Heart failure has become a leading cause of morbidity, mortality, and economic burden worldwide. The cause of heart failure include aging, diabetes, and pressure-overload hypertrophy. Interstitial fibroblast proliferation and fibrosis are key contributors to the development of Heart failure, regardless of the etiology. Early detection and continued monitoring of fibrosis over the progression of Heart failure may facilitate a better understanding of the pathology of heart failure, help to identify patients who may benefit more from anti- fibrotic interventions, and allow for improved evaluation of the therapeutic effectiveness of different treatments in clinical trials. The activation of fibroblasts are reason for Myocardial fibrosis (MF). Activation of fibroblasts is considered the main mechanism of extracellular matrix remodeling in myocardial infarction, progressive heart failure. The fibroblast activation protein (FAP) expressed by myocardial activated fibroblasts is a serine protease belonging to the cell surface dipeptidyl peptidase (DPP) family, which could be seen as a marker for activated cardiac fibroblasts. Furthermore Somatostatin receptor (SST2) is released in response to vascular congestion and inflammatory and pro-fibrotic stimuli, and is a strong, independent predictor of mortality and heart failure (HF). FAP inhibitors (FAPIs) with an N-(4-quinolinoyl)-Gly-(2-cyanopyrrolidine) scaffold were confirmed as promising inhibitors which combined low nanomolar FAP inhibition and high selectivity indices (>103) with respect to both the DPPs and prolyl oligopeptidase.Radiolabeled FAPI, has been used for non-invasive imaging of FAP expression.[68Ga]FAPI-04 has been successfully applied to the imaging of activated fibroblasts in patients with heart failure and myocardial infarction. However, whether a positron emission tomography/computed tomography (PET/CT) imaging scan of radioactive18F-ALF- FAPI-74 can assess activated fibroblasts in Heart failure remains unknown. In the current study, a Heart failure mouse model with aortic banding will be constructed , followed by [18F]AlF -FAPI-74 PET/CT (AlF = aluminum fluoride) and 18F-FET imaging to determine whether the tracer could be used to detect activated fibroblasts in mice with Heart failure and its mechanism by tracking SST2 receptor. The advantages of this model are that the mortality rate of the banding procedure is relatively low.

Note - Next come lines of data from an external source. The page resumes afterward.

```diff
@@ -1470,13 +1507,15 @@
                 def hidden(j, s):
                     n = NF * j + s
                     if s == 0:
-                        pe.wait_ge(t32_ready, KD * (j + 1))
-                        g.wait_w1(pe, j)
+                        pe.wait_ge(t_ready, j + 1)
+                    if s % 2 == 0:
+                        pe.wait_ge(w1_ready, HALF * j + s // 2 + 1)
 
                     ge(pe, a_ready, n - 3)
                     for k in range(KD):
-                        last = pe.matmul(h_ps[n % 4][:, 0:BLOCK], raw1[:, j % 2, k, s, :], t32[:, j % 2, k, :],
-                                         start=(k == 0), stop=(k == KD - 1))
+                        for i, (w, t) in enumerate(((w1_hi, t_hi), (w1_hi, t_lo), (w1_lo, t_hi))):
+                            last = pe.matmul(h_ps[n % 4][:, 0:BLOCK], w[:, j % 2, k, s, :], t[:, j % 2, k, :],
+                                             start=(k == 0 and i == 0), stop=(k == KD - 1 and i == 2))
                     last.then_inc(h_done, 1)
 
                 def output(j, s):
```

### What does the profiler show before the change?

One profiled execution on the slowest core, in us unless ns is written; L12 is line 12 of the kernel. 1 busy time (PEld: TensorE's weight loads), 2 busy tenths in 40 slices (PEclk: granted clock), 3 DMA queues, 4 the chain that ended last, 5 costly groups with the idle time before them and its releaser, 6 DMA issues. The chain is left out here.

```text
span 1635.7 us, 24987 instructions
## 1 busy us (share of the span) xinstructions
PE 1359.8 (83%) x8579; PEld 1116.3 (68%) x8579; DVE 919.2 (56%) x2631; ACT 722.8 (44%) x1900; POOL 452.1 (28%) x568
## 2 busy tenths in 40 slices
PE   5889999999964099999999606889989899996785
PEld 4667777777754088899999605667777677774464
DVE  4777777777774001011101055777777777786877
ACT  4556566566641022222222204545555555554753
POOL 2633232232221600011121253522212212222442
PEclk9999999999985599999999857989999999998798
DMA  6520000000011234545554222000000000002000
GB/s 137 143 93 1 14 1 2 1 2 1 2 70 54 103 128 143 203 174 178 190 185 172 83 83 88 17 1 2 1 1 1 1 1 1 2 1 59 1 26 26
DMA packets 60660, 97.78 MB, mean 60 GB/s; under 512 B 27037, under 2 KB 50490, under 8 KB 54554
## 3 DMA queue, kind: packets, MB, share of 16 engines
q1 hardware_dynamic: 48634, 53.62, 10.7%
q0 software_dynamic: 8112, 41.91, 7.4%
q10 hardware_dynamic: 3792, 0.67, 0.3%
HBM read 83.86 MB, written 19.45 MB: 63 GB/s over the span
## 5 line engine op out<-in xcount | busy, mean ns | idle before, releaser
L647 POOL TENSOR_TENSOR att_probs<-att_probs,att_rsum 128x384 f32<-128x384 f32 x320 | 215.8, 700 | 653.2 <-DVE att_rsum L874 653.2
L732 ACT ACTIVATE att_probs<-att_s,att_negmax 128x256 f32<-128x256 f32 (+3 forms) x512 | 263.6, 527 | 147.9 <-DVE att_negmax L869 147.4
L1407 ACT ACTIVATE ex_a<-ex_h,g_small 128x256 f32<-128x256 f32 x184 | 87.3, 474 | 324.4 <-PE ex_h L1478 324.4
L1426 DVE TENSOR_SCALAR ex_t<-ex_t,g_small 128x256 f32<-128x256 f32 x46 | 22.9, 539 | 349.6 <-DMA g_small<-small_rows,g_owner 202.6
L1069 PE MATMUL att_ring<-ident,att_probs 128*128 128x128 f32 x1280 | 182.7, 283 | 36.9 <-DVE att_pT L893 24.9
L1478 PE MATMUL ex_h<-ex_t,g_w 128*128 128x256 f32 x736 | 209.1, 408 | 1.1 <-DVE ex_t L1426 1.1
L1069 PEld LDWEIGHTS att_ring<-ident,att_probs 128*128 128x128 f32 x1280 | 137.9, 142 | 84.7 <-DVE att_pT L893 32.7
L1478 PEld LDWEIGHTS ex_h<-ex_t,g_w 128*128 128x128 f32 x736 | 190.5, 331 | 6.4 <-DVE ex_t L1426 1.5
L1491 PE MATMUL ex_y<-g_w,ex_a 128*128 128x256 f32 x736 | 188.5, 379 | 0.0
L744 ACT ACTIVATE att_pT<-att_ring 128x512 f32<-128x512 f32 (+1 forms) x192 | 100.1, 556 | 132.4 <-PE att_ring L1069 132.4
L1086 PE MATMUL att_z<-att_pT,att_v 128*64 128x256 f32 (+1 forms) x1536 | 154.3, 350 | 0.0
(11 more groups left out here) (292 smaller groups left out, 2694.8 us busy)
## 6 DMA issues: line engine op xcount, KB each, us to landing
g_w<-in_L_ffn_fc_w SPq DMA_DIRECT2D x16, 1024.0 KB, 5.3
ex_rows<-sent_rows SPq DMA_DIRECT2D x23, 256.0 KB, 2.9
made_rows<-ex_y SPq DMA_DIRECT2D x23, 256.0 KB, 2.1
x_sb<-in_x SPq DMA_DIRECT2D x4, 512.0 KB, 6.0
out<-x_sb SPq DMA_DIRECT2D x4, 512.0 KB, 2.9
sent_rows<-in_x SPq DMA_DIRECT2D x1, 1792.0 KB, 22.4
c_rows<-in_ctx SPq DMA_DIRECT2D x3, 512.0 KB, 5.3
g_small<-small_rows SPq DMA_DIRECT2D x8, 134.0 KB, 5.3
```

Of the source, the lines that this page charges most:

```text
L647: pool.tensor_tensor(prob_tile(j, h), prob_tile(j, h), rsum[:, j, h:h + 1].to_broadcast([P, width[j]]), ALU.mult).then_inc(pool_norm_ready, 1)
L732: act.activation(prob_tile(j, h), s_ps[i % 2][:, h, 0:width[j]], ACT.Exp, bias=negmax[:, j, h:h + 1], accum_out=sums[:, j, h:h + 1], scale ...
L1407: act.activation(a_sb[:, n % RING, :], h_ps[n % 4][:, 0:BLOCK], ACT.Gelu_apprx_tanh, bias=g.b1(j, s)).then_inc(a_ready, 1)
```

The animals are operated on once (primary operation) as stated in the "Sedation, analgesia and anaesthesia" section of the experiment. The experimental groups will be divided into control group sham operated mice as a control group and aortic-banded (AB) mice. Then animals will undergo the PET/CT In vivo imaging

We also use several alternative research methods, e.g. we work a lot with established cell lines and molecular biological methods, but the purpose of the mouse experiments is to study the function of this FAPI, SST2 receptor and integrin protein in intact living mammals. we must be careful not to draw conclusions from in vitro studies that may not reflect the reality in vivo. We shall use different PET tracers to evaluate complete physiological system including factors as biodistribution, PK/PD and target engagement.